A reporter holds up an example of the amount of fentanyl that can be deadly after a news conference about deaths from fentanyl exposure, at DEA Headquarters in Arlington Va., Tuesday, June 6, 2017.
Associated Press
A reporter holds up an example of the amount of fentanyl that can be deadly after a news conference about deaths from fentanyl exposure, at DEA Headquarters in Arlington Va., Tuesday, June 6, 2017.

A San Diego woman has been indicted in the Southern District of Illinois for allegedly conspiring to distribute fentanyl throughout the United States via the "dark web," federal authorities announced Tuesday.

The indictment alleges that 31-year-old Melissa Scanlan is known on the dark web as "The Drug Llama," and that she conspired to distribute misbranded fentanyl pills throughout the United States.
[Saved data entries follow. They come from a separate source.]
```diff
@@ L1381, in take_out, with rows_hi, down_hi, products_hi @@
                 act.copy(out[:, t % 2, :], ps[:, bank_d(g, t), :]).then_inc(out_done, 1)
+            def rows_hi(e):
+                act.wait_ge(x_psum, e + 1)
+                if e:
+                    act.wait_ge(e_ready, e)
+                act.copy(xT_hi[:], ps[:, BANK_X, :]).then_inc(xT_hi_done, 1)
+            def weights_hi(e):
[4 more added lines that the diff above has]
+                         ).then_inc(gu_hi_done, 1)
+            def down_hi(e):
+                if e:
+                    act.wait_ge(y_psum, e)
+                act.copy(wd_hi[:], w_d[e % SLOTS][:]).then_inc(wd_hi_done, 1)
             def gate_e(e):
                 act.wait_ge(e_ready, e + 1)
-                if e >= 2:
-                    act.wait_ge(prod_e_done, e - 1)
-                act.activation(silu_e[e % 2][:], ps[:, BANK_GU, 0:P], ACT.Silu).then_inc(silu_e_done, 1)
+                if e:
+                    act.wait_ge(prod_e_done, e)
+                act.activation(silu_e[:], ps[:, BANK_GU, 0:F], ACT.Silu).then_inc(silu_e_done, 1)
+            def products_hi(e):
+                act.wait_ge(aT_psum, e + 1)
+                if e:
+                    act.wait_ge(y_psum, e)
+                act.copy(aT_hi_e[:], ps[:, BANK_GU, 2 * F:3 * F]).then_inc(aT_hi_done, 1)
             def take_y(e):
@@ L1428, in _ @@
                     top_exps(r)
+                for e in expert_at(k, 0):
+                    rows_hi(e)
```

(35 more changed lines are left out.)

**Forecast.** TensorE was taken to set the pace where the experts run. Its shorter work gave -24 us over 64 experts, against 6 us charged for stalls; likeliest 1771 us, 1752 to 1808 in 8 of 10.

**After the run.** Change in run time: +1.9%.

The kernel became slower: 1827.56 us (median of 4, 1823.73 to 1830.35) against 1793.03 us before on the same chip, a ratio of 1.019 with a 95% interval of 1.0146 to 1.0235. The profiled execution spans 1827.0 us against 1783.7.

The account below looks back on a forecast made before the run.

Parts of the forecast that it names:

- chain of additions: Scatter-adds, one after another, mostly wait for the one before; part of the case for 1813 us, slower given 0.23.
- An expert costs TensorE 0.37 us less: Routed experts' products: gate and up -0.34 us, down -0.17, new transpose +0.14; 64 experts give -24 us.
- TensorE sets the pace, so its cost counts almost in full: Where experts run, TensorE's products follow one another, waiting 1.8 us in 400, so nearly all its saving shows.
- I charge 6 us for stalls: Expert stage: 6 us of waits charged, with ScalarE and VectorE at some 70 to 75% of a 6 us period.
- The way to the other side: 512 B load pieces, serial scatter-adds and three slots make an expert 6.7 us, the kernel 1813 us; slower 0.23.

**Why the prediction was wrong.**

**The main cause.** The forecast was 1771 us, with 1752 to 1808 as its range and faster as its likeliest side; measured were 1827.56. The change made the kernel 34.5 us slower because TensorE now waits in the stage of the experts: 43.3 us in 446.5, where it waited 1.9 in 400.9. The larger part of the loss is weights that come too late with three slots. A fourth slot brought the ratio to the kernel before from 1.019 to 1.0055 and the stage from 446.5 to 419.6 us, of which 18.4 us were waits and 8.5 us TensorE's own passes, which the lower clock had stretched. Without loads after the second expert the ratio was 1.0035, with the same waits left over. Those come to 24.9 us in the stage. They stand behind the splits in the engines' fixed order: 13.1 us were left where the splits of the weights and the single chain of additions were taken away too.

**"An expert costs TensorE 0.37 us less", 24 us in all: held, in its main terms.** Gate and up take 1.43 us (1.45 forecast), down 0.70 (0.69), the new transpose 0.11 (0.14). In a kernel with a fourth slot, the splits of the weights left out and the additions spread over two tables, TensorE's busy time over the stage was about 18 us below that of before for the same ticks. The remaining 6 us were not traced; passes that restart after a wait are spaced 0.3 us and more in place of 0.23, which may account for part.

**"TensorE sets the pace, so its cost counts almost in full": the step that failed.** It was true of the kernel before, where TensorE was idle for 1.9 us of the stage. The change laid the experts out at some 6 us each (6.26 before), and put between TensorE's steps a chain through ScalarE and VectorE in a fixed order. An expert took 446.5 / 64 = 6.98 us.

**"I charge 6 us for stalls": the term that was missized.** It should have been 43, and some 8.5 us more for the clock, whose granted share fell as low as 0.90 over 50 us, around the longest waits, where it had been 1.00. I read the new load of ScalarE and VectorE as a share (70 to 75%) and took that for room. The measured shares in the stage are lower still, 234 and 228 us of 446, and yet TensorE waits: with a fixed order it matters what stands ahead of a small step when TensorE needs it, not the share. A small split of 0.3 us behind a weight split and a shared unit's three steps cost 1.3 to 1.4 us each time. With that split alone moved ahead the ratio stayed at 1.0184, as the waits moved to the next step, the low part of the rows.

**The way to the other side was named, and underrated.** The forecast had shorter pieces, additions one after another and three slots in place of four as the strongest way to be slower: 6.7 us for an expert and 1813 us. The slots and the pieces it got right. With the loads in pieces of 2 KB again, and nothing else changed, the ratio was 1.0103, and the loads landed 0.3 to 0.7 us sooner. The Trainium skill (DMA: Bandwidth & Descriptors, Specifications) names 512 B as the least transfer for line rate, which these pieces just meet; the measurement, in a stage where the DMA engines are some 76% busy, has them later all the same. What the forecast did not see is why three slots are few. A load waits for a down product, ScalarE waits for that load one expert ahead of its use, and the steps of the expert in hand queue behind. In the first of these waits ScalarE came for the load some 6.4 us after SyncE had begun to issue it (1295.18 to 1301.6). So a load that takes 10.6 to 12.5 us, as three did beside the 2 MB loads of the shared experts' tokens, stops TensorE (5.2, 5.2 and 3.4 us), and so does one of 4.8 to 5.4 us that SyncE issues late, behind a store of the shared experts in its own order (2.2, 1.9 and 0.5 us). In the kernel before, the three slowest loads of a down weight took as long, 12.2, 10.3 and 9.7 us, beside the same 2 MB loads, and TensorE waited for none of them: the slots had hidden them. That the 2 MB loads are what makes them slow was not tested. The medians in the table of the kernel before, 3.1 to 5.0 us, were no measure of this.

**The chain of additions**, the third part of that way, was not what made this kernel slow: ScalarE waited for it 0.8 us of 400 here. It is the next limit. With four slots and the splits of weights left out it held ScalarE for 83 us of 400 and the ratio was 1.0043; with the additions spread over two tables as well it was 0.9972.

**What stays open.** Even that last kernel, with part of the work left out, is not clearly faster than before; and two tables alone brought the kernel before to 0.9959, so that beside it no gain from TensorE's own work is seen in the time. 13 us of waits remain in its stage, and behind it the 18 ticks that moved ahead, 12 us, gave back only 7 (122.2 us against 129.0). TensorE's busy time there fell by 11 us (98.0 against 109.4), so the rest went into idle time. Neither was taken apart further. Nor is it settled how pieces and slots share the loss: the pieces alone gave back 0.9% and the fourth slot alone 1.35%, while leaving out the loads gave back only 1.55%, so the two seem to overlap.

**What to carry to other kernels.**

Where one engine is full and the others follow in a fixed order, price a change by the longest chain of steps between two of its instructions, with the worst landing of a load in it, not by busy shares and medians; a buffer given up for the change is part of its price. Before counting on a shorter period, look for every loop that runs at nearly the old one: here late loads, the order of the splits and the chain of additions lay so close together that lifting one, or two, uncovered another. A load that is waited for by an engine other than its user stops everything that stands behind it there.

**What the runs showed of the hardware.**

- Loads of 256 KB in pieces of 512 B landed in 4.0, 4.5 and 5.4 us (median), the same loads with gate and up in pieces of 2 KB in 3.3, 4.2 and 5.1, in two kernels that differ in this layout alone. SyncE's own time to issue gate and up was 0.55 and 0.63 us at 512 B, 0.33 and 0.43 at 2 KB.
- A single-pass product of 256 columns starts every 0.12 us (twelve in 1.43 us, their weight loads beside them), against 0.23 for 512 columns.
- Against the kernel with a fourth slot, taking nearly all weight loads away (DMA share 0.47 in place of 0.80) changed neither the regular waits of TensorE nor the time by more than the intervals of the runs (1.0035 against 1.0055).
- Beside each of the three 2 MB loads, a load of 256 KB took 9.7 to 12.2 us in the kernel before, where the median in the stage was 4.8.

Fentanyl is a highly addictive and oftentimes lethal opioid painkiller.

"The dark web is a virtual marketplace for drug dealers and other criminals who are seeking the anonymity that only the digital world can provide," said Adam Braverman, U.S. Attorney for the Southern District of California. "But there's nowhere we won't go to find them, particularly when fentanyl is involved and lives are at stake. The key to success is relentless pursuit and collaboration with our law enforcement partners around the country."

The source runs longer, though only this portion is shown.